3 Replies Latest reply on Apr 29, 2008 3:01 PM by avk

    Transpose/copy slow on AMD Opteron?

      Performance comparison between Xeon/Opteron


      The transpose code below was compiled with gcc (using either of -O0 or -O3).  It ran between 3 - 5 times slower on Dual Core Opteron 2220 as compared to Dual Core Xeon 5160.  This was observed on both 64-bit Linux and 32-bit XP. What could be the reason for this, and what is the way to speed up the code?

      ======= Sample Code ===============

      #include <stdio.h>
      #include <sys/time.h>
      #include <memory.h>

      double timing(void)
          struct timeval tv;      /* Structure for storing time    */
          gettimeofday(&tv, NULL);
          return((double)tv.tv_sec + (double)tv.tv_usec*1e-6);

      double t;
      float *a,*b;
      float c, d;
      int i,j,size;

      size = 10000;
      a = (float *)malloc(size*size*sizeof(float));
      b = (float *)malloc(size*size*sizeof(float));

      t = timing();

      for(i = 0; i < size; i++){
       for(j = 0; j < size; j++){
        a[i*size + j] = b[i + j*size];

      printf("Time taken for size %i is: %lf\n",size,timing()-t);

      ============End sample code==================




        • Transpose/copy slow on AMD Opteron?
          Well, I can see that your code sample uses a large enough memory pieces, two by 400 MB, 800 MB in total. I think that your code sample is a hard work for Opterons, because they only have 1 MB of L2-cache per core, whereas Xeons have 4 MB of shared L2-cache per two cores. In the last case a one-threaded process can acquire full 4 MB for its needs. More then, Xeons have a more advanced hardware prefetch mechanism and 128-bit wide FPU (Opterons 22xx have 64-bit wide one). All of this, apparently, leads to results you got. Nevertheless, I believe that is possible to improve overall performance in your code sample by using technique named "Block Prefetch", which is described in the AMD Optimization Manual.
            • Transpose/copy slow on AMD Opteron?
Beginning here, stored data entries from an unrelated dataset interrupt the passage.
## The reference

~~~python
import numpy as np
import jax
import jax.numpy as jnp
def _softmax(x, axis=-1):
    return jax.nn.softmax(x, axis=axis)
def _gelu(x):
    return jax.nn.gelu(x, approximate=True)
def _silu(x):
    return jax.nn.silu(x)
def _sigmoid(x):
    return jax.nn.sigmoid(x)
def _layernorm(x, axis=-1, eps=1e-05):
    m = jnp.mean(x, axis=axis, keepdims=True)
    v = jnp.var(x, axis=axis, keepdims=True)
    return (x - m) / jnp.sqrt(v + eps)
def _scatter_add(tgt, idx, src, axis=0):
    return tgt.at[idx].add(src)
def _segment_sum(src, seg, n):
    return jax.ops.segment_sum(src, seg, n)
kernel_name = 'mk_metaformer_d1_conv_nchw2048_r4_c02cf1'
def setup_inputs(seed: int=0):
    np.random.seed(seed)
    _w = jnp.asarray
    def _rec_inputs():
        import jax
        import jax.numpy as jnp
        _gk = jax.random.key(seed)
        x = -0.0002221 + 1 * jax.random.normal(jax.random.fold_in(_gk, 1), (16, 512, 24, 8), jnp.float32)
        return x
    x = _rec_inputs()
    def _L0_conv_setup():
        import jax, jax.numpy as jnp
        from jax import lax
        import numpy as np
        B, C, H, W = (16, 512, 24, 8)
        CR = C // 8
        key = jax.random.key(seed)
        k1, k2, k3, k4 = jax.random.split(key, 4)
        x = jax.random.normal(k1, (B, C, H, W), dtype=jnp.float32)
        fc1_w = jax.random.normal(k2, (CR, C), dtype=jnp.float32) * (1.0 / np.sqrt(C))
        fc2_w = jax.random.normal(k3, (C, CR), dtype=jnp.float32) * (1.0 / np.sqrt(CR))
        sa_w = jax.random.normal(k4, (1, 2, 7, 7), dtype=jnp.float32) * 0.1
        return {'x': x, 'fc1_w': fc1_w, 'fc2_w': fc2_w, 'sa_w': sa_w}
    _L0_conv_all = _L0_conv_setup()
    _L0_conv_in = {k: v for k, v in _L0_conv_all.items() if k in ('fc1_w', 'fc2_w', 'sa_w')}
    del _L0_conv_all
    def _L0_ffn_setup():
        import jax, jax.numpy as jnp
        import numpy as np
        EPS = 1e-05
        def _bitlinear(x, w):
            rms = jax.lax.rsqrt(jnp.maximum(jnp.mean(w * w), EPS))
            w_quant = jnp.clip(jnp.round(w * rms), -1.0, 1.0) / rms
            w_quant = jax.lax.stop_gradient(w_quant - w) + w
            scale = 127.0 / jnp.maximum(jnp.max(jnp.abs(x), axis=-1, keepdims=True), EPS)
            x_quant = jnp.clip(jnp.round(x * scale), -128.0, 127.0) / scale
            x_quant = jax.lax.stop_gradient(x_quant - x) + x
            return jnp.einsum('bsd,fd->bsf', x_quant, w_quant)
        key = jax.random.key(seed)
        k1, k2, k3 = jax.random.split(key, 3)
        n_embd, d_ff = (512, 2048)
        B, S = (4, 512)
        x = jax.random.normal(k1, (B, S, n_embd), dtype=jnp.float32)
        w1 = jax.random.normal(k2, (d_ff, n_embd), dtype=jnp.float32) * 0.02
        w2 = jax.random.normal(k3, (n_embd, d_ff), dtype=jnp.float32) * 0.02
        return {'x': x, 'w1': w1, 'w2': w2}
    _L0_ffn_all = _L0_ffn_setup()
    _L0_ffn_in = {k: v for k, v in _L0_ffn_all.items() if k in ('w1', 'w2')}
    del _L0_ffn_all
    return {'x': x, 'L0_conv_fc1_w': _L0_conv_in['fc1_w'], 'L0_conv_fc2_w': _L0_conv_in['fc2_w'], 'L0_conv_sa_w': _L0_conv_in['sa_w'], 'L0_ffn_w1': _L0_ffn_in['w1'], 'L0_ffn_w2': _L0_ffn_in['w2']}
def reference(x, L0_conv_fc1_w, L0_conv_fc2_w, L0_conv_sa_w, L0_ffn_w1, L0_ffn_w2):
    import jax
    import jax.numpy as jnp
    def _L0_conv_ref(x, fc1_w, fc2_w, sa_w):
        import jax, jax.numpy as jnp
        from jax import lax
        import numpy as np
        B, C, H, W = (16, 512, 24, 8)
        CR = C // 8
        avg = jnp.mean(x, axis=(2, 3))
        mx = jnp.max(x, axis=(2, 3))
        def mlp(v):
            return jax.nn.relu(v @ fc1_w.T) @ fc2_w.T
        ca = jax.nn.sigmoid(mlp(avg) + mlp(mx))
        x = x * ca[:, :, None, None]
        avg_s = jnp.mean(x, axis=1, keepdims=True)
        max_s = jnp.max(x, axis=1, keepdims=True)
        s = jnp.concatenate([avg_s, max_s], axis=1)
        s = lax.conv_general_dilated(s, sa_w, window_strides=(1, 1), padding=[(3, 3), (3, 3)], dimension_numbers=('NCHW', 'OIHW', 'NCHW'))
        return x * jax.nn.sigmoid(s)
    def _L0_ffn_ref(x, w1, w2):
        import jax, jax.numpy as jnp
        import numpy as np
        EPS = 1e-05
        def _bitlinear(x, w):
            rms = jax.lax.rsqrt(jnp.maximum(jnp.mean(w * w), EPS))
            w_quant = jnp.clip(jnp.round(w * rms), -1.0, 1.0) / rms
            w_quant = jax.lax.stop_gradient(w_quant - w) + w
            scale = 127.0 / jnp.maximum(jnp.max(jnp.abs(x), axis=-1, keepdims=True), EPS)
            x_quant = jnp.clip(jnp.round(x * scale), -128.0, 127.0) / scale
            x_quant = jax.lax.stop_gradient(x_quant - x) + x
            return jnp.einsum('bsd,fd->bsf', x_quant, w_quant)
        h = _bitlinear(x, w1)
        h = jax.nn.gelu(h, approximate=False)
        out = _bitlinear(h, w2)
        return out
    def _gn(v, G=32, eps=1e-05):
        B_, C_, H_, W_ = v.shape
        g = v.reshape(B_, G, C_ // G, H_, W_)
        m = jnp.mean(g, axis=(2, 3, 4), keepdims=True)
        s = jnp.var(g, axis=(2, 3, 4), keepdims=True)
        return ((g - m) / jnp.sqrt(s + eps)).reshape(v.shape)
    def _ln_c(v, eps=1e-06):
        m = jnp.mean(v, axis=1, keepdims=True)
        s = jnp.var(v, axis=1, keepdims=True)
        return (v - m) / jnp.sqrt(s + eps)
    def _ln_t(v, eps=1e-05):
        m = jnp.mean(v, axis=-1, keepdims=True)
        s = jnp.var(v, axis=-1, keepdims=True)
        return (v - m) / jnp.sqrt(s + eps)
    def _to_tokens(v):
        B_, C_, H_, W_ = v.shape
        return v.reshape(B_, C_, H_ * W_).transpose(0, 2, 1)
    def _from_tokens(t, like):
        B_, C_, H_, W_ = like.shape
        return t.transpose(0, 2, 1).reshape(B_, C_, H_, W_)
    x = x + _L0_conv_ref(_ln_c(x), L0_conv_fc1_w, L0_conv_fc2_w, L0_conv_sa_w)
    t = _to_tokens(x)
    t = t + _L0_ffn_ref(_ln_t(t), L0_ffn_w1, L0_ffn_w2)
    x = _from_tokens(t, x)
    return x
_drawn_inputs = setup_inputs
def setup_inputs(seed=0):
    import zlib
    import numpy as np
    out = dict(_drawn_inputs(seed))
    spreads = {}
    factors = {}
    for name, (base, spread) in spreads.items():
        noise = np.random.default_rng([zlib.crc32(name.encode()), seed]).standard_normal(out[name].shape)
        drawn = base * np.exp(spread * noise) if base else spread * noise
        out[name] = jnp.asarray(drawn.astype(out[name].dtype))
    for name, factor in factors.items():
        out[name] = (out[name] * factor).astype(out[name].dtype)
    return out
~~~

              Thank you for the analysis AVK.  I will look up the block prefetch in the AMD manual.  Incidentally, I also noticed a factor of 2 or slower performance on the AMD even when matrix sizes become small enough (order of bytes to KB) to reside in the L2 cache.  Should I safely conclude that, in these cases (when the entire matrix is cache-resident), the two other reasons you mention, viz., (i) advanced prefetch and (ii) 128-bit wide FPU are the reasons for the Xeon outperforming the Opteron?



            • Transpose/copy slow on AMD Opteron?
              It's just my theory, but I think I should say: yes. You see, those CPU models you use, Opteron 2220 and Xeon 5160, are the members of different CPU generations, K8 (2003) and Conroe (2006). There are new models of Opteron exist (23xx and 83xx, K10 family (2007)); they have more advanced hardware prefetch mechanism (against K8), fewer cache latencies, L3 shared cache and 128-bit FPU. Do you have an ability to test these new Opterons? I think they can drastically improve the performance in any applications (including yours ) and maybe even outperform Xeons.
              BTW, did you try other compilers? I heard that Intel compiler for Linux is free of charge, and many people claim that this compiler is very efficient in the matter of speed. More then, there are other very good compilers exist: PathScale EKO, Portland Group. I mean that gcc is not only one.